Oleh: Dodi Faedlulloh
KETIKA perusahaan melakukan ekspansi dan eksploitasi, maka di balik
layar selalu ada dukungan investasi dari lembaga-lembaga keuangan.
Sebuah relasi yang “wajar” dan memang begitu adanya sebagai syarat
berbisnis yang baik. Ada dana, maka aktivitas bisnis lancar. Wujud
tercanggih dari simbiosis mutualisme bagi institusi yang selalu
bergairah dalam memperbesar dan memperlancar sirkulasi kapital. Andre
Barahamin dalam tulisannya
tempo lalu menjabarkan dengan tegas relasi yang kuat mengenai
keterlibatan institusi perbankan dalam pengrusakan lingkungan di tanah
air. Dukungan pembiayaan melalui institusi perbankan menjadi narasi
tersendiri yang perlu diurai.
Tak hanya kasus Kendeng, praktik pengrusakan lingkungan yang dibiayai
institusi perbankan kerap terjadi ketika perusahaan mulai menjejakkan
kakinya di bumi. Bukan hanya soal semen, ada sawit, reklamasi, tambang,
atau bahkan mall-mall dan apartemen megah yang ramai berdiri di beberapa
daerah di Indonesia. Hal inilah yang menciptakan getir, di tengah
semangat serba-serbi pembangunan dan hegemoni kapitalisme akut, maka
kucuran dana perbankan adalah niscaya. Kolaborasi yang hendak sama-sama
menuju satu tujuan: akumulasi profit tanpa batas. Kemudian yang menjadi
pertanyaan penting, lantas adakah bentuk lembaga keuangan alternatif
yang bisa memutus adat istiadat kapitalistik semacam ini? Andre sempat
menyinggung soal “ekonomi alternatif” tersebut dengan praktik Credit
Union (CU). Karena CU memberi kemungkinan partisipasi masyarakat lebih
luas untuk mengendalikan aliran dana para nasabah dibanding bank. Dalam
kesempatan ini, saya mencoba memberikan sketsa gagasan tentang membangun
lembaga keuangan alternatif tersebut.
Lembaga keuangan partisipatif
Bank adalah bank. Kiranya kalimat ini sudah cukup mendeskripsikan.
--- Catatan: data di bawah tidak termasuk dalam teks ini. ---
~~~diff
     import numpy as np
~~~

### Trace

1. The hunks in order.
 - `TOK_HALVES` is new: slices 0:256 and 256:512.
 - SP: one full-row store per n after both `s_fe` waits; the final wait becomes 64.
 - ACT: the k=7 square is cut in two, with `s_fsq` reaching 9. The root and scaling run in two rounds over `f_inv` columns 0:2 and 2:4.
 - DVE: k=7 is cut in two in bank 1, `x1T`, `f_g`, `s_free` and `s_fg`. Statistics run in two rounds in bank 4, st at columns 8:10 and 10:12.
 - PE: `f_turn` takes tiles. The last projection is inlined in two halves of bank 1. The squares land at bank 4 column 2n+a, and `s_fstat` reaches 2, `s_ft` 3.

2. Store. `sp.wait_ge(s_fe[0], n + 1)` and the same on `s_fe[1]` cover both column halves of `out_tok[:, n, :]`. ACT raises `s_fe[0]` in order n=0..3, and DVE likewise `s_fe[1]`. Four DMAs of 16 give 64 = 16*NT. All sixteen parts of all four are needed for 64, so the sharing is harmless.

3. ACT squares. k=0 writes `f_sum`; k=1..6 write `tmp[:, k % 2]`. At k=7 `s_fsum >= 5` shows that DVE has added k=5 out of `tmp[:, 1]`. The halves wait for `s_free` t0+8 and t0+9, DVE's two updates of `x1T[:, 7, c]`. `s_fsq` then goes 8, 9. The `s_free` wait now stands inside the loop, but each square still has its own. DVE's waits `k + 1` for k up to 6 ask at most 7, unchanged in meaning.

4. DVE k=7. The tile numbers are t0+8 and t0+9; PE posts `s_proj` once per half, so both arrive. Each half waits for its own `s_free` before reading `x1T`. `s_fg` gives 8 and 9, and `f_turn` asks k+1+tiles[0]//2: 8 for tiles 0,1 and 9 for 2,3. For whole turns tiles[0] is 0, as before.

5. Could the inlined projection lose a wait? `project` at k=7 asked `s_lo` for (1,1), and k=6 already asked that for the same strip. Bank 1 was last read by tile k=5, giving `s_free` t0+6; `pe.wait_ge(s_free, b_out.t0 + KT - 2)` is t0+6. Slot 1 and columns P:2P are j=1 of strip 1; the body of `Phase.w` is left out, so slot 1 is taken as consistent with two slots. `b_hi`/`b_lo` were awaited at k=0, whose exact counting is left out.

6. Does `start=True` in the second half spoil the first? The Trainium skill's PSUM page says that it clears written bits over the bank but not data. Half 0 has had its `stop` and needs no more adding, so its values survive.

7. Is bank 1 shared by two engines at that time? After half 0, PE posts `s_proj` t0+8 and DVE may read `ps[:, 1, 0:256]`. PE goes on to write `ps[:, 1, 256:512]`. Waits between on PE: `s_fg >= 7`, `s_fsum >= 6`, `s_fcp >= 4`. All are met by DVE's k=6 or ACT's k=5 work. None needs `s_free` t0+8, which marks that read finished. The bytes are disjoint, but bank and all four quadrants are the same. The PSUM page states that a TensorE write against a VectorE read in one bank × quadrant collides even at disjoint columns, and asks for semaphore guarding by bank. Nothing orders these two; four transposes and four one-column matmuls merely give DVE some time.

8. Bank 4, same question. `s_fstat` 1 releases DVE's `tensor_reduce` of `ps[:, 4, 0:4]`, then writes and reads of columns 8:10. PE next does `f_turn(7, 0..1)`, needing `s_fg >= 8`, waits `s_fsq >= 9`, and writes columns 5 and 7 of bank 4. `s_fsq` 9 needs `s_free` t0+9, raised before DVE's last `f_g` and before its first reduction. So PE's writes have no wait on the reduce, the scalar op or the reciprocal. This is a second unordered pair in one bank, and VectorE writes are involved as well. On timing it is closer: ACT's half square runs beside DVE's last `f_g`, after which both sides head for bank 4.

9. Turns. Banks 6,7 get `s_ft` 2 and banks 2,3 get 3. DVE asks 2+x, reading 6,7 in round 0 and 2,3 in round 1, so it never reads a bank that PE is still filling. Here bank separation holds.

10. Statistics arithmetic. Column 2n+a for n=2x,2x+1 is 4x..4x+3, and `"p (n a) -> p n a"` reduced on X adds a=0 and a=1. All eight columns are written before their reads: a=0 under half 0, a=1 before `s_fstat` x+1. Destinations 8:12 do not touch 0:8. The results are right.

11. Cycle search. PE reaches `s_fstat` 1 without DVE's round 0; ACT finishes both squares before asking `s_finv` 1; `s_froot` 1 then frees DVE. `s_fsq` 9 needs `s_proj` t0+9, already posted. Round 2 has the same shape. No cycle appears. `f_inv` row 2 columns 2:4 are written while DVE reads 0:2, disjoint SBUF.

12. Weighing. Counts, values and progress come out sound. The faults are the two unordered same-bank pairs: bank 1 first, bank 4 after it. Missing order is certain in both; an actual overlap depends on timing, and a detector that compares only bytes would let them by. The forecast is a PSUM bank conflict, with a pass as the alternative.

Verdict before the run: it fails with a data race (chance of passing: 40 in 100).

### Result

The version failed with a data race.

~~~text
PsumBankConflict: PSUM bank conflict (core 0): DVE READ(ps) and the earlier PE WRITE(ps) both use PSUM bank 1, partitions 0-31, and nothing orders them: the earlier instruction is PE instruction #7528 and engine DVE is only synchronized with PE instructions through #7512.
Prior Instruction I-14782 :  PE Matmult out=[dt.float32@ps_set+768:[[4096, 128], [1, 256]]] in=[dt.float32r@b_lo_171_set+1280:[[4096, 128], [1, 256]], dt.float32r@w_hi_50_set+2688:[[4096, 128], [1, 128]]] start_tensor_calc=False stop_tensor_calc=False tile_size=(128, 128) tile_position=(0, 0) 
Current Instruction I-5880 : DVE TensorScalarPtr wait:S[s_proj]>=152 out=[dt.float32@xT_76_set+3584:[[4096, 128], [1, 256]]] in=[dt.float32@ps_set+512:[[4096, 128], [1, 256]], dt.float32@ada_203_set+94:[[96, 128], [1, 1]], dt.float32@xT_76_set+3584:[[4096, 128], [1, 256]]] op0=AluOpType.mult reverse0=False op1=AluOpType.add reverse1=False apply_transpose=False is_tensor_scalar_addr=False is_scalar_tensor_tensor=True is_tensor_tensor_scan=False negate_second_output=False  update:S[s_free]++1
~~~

Mengapa bank mau membiayai perusahaan yang merusak lingkungan? Karena ia
bank. Cukup. Mengharapkan green banking dalam tubuh bank-bank
yang ada saat ini bak mimpi siang bolong. Sebelas-dua belas dengan
cita-cita menunggu revolusi dengan cara bersantai di depan layar laptop.
Sejak tahun 2004 silam, Kementerian Lingkungan Hidup dan Bank Indonesia
sudah menandatangani MoU yang mendorong institusi perbankan menjadi
elemen yang turut serta menjaga lingkungan. Nota kesepahaman tersebut
diperbaharui tahun 2010 untuk penerapan UU No. 32 Tahun 2009 tentang
Perlindungan dan Pengelolaan Lingkungan Hidup (PPLH). Tahun 2005 terbit
Peraturan Bank Indonesia No. 7/2/PBI/2005 dalam pasal 11, Bank diminta
memperhatikan komponen upaya debitur dalam memelihara lingkungan hidup.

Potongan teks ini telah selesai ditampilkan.